Market Update - Impact of Recent Coronavirus Developments
Since our First Quarter Market Commentary was distributed in early April, U.S. equities have rebounded significantly. The S&P 500 has risen approximately 13% quarter-to-date and is now up approximately 30% from the market bottom hit in late-March. This rebound has occurred despite much of the country still being largely closed for business, with unemployment at 14.7%, and a swift, drastic deterioration of almost all other economic data points. Consensus economist expectations for second quarter GDP reflect a likely 30%+ decline in annualized GDP year-over-year, after a nearly 5% drop in the first quarter. With many publicly-traded companies unable to provide earnings guidance for the year, the full extent of the damage to U.S. businesses is yet to be determined.
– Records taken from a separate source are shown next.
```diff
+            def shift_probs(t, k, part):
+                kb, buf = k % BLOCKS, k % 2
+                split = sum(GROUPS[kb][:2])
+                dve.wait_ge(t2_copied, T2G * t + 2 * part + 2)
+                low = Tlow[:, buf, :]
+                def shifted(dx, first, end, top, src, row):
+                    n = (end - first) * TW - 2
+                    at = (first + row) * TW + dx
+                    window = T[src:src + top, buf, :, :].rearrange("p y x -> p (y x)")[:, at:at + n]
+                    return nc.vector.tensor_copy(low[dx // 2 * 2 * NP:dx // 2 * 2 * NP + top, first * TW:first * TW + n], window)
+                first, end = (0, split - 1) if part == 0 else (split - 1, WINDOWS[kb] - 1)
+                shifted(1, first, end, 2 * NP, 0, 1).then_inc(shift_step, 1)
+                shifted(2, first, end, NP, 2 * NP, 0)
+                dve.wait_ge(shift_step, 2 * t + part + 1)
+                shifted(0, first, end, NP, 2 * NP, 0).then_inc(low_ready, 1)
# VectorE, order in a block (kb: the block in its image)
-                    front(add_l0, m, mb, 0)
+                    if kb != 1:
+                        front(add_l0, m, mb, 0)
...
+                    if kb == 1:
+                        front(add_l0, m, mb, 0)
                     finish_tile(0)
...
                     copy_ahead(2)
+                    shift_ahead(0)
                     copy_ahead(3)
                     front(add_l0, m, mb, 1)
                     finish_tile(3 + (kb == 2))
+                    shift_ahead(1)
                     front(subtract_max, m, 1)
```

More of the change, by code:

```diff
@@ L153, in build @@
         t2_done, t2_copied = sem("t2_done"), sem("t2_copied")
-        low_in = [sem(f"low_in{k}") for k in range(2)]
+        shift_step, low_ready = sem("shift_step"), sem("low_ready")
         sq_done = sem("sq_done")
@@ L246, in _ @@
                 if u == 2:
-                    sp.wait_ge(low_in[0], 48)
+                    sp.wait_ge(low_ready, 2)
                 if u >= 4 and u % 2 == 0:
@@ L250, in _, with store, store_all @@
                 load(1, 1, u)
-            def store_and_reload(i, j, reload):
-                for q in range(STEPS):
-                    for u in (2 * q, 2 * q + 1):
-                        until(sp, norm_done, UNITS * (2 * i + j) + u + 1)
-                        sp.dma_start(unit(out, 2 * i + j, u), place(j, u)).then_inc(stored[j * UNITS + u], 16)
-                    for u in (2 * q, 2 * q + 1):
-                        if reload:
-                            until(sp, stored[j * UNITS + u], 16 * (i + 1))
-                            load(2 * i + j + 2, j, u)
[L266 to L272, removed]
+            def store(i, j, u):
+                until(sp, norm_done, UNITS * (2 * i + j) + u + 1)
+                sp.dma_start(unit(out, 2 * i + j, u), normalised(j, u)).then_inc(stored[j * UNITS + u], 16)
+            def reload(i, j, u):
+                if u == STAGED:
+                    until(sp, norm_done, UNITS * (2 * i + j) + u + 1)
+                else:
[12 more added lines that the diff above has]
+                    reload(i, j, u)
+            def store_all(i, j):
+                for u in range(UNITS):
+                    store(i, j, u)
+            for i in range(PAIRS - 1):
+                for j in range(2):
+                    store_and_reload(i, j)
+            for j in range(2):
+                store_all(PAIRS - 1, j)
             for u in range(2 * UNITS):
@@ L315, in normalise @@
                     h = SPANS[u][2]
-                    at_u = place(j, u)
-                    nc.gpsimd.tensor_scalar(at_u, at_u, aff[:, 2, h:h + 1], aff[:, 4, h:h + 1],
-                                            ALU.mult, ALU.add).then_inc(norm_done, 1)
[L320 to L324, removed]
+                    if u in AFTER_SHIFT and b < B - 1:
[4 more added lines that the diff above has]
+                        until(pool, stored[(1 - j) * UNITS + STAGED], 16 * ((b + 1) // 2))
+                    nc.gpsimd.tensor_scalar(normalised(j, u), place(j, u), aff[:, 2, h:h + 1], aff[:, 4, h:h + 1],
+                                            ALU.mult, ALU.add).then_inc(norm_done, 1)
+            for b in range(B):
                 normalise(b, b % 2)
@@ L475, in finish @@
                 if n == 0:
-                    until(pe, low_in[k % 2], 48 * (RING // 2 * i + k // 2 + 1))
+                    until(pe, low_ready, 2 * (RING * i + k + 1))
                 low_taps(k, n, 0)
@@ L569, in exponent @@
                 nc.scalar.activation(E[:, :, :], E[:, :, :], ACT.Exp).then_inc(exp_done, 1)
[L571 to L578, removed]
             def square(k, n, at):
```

How is this dichotomy between economic data and recent market returns reconciled? First, the Federal Reserve has launched an extensive arsenal of monetary stimulus measures to support liquidity in the financial system, which has undoubtedly supported markets somewhat. Second, the federal government has already passed $3 trillion in fiscal stimulus aimed to support businesses with more likely to come. Last, as we projected in our recent market commentary, markets are forward-looking and typically react in anticipation of developments relevant to equity pricing. While most health officials would advise that the coronavirus pandemic has not been controlled in the U.S. yet, it does appear to have stabilized somewhat and the virus statistics (i.e. hospitalizations, intubations and deaths) have plateaued or are declining in many regions of the country, including the hard hit NY/NJ area. This stabilization has given investors some hope that the economy can recover with a slow, continuous re-opening of U.S. businesses and a rebound in economic data in the second half of 2020 into 2021.
With this small flicker of a light at the end of the tunnel, we are cautiously optimistic, with an emphasis on caution. We are wary of the possibility of a significant resurgence of the virus prior to the development of a vaccine, and the implications that such a resurgence would have for the U.S. economy. A second large spike in cases followed by a return of quarantining prior to an effective treatment and/or vaccine could be a catastrophic setback for many businesses, particularly small businesses. It would turn the recent recovery from looking like the start of a new bull market to more of a brief bounce during a longer bear market and deeper recession.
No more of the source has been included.